Record extracts Start Marker

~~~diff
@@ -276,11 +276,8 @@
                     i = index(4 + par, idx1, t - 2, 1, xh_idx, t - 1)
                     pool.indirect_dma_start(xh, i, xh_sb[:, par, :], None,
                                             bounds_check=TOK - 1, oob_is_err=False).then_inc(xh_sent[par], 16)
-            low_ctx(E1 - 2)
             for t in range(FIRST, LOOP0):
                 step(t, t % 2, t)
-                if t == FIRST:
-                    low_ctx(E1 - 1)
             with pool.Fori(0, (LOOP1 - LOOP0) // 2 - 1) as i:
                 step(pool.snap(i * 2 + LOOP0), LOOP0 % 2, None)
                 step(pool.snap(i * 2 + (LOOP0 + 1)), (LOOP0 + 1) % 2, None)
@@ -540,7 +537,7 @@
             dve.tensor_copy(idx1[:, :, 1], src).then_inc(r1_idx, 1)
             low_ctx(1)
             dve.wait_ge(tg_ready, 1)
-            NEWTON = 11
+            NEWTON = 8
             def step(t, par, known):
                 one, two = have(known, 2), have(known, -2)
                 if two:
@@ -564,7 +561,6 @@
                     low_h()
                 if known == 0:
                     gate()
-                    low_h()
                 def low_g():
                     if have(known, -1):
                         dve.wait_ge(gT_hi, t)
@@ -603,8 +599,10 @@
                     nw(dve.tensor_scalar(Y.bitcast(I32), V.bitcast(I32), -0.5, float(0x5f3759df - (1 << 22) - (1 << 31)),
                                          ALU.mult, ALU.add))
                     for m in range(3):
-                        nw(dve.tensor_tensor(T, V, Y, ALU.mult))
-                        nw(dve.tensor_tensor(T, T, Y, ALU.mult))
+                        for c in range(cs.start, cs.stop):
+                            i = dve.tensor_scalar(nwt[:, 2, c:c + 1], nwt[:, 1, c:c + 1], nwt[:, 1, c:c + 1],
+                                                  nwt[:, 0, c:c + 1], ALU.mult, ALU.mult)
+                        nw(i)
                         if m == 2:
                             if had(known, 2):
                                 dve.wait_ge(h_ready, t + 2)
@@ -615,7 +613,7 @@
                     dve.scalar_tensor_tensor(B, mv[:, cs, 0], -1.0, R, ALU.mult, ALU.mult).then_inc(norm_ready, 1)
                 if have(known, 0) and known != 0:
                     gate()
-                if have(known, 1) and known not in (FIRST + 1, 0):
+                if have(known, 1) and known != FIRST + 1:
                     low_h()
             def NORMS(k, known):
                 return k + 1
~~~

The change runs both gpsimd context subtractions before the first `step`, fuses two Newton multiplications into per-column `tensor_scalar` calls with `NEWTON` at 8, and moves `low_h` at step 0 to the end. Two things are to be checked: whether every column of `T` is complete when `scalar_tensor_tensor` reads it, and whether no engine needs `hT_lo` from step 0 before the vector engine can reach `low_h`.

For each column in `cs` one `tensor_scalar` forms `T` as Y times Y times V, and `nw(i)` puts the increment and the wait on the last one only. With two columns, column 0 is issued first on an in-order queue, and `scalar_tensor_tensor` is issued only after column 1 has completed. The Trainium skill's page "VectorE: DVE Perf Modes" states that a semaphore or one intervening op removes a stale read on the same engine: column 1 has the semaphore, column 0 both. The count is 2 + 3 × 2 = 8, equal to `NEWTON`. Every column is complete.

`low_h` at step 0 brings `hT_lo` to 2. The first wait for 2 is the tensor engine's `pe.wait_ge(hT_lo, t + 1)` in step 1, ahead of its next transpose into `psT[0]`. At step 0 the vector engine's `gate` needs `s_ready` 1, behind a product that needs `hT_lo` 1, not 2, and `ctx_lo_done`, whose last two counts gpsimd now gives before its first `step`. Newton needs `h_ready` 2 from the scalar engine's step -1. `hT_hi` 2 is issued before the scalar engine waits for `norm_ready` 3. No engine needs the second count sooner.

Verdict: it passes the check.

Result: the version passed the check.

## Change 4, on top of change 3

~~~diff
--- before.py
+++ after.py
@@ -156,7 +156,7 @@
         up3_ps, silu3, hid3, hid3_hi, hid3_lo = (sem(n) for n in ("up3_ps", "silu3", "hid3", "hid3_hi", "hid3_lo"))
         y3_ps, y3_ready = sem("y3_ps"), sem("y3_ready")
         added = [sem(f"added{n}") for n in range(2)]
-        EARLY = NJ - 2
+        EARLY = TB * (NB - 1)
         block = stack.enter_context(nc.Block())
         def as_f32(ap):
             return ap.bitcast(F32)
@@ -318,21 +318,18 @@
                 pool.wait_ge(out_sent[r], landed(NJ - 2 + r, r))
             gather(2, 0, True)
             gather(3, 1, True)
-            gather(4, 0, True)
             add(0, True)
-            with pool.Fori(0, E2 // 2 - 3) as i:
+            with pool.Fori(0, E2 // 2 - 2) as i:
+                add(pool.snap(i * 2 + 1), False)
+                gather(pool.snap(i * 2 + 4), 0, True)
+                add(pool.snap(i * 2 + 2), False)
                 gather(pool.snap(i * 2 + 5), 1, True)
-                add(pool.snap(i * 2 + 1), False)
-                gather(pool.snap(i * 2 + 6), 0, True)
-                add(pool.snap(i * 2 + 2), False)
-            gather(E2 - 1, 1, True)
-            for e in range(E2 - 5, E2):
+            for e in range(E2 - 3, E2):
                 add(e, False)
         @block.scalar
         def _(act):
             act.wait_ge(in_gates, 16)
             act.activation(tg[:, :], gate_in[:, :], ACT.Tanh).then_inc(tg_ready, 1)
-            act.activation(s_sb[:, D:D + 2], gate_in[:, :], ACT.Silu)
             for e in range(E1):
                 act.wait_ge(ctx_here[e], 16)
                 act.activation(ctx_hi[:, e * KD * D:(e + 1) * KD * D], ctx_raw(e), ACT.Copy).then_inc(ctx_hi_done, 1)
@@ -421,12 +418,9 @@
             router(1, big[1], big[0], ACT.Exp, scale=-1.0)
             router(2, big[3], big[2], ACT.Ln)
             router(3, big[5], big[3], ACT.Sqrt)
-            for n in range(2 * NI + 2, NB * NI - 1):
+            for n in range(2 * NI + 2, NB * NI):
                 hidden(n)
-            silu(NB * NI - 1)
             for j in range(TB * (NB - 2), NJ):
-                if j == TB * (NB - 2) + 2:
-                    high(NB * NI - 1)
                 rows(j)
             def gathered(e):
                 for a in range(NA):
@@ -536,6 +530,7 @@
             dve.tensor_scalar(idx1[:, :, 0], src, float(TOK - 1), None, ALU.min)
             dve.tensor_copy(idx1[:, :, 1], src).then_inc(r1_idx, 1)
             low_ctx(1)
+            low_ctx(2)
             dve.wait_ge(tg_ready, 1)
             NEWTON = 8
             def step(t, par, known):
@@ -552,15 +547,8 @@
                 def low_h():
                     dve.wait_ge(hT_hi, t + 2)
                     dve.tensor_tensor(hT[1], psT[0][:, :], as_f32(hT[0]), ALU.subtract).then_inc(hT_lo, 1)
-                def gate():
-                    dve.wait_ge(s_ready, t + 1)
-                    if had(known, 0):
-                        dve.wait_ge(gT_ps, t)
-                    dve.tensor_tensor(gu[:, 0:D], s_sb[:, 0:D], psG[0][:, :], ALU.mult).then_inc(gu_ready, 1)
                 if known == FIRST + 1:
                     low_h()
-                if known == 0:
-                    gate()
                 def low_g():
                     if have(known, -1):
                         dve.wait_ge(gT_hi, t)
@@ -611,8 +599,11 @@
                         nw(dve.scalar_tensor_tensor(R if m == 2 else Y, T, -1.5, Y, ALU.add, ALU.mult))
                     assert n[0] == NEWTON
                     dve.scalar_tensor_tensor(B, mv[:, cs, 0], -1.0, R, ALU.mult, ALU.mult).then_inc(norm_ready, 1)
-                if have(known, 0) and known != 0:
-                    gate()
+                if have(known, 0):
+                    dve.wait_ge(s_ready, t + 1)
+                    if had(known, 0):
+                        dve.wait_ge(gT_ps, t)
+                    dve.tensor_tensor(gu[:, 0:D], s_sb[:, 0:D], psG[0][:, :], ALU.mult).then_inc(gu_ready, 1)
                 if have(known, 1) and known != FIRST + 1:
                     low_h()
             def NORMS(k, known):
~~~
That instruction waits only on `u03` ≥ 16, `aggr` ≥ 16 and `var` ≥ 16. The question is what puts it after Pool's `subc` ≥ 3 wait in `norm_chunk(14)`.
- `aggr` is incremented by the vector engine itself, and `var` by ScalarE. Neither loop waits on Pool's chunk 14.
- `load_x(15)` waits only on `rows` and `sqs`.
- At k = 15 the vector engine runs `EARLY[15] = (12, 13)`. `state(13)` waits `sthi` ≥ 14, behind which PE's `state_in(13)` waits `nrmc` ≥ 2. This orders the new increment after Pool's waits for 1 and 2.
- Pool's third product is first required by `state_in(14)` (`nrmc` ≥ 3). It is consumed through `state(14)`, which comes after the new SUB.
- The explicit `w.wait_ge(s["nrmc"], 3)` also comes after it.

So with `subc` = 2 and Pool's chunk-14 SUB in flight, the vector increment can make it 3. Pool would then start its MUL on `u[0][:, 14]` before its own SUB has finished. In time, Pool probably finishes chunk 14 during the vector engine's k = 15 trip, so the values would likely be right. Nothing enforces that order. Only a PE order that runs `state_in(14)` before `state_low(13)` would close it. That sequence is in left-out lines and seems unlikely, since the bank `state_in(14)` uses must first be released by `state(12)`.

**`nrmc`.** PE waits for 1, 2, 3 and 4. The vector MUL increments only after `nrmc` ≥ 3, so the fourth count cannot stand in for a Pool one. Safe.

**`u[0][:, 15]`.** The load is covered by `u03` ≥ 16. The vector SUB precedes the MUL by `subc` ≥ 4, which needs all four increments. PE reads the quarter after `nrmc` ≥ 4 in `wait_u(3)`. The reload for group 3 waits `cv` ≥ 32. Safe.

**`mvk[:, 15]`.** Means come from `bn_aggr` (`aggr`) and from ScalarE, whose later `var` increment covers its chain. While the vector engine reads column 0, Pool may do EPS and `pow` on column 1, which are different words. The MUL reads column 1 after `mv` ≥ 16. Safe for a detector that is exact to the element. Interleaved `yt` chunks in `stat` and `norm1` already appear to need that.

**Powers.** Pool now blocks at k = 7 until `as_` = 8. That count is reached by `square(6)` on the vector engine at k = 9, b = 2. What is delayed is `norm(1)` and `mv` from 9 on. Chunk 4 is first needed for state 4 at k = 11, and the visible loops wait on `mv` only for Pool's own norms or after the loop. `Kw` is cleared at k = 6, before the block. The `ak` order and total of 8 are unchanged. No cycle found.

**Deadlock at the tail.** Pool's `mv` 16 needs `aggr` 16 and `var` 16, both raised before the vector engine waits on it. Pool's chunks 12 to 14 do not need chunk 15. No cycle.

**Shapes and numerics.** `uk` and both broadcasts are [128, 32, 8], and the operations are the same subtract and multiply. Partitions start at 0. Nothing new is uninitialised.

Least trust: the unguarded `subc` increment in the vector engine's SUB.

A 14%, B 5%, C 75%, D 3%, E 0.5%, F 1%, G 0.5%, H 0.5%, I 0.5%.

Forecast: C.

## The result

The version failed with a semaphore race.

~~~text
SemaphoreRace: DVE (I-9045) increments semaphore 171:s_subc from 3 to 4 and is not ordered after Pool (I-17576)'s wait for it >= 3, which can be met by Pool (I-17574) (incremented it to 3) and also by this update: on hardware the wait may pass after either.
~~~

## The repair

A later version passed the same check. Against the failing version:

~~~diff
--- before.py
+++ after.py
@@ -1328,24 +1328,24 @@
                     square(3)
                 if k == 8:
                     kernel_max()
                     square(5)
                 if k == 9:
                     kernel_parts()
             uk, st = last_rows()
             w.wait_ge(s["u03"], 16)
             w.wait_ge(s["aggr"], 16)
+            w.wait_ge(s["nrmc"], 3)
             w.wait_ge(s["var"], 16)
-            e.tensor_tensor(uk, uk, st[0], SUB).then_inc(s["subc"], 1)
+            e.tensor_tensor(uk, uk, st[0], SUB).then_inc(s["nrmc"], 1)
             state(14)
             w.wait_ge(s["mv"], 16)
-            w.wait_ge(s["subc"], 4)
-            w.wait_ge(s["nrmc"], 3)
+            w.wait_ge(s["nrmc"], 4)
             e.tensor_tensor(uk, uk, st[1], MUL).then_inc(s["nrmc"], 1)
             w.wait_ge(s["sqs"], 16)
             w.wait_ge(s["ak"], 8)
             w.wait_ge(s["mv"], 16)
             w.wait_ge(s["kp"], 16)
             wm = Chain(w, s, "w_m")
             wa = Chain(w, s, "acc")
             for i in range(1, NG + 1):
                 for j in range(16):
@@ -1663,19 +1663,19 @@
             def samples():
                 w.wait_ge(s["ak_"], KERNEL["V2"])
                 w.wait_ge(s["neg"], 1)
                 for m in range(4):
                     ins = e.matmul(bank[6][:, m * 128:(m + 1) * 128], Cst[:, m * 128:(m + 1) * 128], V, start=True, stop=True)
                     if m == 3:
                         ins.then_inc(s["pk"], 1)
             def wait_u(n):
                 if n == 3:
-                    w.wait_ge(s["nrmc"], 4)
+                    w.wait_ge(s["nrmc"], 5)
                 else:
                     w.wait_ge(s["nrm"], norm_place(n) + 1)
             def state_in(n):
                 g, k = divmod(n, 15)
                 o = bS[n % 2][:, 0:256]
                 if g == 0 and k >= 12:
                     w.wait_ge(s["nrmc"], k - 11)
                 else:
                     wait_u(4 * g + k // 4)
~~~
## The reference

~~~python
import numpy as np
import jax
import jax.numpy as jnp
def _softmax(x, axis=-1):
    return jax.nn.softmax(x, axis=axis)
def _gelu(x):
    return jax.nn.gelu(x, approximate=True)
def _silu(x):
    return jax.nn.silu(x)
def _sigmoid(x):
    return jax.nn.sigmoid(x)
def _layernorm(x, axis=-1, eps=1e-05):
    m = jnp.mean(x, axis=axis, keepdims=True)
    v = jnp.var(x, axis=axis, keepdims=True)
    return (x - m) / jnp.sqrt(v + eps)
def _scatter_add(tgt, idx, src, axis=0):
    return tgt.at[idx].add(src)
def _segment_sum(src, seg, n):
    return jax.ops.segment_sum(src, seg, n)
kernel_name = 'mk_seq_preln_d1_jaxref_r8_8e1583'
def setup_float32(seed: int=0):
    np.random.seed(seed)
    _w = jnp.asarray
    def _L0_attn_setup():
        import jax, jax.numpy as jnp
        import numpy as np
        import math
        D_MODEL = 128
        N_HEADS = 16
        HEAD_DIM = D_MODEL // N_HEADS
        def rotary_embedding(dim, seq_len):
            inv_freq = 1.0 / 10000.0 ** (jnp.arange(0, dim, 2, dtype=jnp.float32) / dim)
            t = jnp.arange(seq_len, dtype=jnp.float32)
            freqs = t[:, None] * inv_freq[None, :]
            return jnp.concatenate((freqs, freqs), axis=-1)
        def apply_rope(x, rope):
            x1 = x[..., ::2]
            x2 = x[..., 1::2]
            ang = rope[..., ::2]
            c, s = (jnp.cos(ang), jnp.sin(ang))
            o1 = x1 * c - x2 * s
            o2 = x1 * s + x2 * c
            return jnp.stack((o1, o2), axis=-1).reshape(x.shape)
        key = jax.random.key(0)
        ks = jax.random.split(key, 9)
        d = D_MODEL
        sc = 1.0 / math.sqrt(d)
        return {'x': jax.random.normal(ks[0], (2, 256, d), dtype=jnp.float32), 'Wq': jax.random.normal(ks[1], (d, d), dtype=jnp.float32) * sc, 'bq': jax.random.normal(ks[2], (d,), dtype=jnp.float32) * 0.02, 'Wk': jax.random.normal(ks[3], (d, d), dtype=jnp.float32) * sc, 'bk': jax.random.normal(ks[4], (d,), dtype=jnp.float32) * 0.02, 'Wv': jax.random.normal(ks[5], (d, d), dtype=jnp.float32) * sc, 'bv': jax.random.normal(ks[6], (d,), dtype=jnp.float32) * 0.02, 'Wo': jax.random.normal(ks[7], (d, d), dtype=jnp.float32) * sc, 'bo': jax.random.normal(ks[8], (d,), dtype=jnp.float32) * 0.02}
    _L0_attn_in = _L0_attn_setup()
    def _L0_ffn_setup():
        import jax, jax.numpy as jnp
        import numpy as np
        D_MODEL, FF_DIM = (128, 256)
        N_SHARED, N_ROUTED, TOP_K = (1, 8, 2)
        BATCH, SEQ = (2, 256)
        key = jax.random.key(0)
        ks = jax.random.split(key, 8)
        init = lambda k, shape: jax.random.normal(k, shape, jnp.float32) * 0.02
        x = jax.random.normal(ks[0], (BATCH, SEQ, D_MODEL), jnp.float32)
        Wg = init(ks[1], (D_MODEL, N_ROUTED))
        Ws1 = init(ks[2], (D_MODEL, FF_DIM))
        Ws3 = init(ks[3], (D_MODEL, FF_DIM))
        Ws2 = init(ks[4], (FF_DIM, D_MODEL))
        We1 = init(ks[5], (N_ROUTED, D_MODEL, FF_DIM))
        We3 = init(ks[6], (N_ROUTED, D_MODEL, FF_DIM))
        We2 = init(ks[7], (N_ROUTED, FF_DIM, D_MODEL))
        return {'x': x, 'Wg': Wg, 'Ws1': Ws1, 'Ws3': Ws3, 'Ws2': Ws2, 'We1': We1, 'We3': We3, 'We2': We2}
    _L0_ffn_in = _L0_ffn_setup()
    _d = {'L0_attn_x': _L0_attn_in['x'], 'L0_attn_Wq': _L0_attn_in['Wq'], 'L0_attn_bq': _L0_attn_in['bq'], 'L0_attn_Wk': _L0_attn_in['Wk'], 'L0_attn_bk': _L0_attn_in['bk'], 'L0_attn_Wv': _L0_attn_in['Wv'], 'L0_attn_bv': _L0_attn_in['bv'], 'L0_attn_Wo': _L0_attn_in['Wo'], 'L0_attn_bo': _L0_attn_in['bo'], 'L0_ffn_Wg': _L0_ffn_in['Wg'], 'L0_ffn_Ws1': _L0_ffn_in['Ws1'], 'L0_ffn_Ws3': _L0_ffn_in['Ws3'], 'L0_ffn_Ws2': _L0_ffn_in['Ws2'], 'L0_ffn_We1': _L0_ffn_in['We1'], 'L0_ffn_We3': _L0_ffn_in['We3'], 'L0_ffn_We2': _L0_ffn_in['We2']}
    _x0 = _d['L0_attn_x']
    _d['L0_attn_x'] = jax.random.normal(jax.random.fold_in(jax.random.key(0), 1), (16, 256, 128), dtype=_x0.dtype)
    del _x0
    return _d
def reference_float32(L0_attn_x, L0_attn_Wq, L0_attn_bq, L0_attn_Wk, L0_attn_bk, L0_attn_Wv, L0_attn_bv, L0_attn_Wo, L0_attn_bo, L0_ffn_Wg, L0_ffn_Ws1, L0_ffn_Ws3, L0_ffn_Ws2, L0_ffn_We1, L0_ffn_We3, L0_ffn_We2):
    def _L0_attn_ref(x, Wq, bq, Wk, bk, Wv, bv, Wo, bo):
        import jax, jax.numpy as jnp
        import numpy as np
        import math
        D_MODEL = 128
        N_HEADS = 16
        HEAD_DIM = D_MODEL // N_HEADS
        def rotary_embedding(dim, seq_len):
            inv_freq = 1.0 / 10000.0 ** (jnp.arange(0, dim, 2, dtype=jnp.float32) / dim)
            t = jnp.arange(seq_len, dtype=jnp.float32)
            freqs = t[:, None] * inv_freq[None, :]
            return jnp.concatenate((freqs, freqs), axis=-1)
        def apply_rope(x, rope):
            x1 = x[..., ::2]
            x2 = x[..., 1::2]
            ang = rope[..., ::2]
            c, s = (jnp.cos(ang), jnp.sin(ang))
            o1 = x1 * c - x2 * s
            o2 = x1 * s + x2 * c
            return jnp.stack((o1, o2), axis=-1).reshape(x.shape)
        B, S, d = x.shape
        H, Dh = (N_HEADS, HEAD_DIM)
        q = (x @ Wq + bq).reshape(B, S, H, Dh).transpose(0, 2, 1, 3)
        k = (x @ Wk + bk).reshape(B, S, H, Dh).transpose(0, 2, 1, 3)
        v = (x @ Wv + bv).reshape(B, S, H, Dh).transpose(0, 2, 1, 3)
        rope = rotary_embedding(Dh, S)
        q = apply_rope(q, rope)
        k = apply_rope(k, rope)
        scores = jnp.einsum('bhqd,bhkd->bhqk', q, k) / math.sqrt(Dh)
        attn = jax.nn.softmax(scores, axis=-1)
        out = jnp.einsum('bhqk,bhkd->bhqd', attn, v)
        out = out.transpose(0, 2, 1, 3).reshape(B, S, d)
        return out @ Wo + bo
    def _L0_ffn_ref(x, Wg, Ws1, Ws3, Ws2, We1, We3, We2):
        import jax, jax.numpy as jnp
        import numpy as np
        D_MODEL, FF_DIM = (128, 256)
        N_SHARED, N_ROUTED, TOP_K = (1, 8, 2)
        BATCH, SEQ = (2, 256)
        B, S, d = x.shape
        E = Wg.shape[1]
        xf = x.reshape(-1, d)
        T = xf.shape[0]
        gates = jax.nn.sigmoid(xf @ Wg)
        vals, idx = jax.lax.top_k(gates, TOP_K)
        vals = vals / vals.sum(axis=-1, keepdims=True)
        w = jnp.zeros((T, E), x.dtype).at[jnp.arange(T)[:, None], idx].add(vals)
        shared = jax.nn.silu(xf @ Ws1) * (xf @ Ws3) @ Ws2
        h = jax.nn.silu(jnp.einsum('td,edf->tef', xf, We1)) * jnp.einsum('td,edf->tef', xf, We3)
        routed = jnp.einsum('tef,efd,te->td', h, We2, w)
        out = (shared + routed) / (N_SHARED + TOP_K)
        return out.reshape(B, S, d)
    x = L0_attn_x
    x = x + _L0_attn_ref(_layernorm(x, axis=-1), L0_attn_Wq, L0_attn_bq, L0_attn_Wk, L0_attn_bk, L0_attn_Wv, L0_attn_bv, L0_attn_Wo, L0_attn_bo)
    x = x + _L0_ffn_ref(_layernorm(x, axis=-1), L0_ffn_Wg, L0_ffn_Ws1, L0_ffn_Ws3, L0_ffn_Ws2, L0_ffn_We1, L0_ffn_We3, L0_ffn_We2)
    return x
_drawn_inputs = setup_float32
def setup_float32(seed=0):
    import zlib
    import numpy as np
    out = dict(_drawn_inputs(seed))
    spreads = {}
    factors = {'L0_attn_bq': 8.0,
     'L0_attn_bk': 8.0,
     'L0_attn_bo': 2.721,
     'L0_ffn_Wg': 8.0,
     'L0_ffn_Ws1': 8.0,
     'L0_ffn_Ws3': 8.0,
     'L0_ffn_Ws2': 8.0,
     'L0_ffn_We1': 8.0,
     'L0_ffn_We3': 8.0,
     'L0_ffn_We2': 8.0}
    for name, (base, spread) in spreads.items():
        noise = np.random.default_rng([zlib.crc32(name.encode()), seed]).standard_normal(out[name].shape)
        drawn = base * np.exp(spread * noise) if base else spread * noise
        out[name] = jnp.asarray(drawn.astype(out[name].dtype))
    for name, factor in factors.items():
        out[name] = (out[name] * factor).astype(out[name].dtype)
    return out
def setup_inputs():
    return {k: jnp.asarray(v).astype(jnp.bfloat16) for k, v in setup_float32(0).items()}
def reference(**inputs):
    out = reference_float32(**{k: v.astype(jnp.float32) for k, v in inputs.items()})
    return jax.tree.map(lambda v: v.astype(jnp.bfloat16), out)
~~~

Record extracts End Marker

After reading each line of the data, give only the number of lines that include the word "needs".

Exercise solution -
4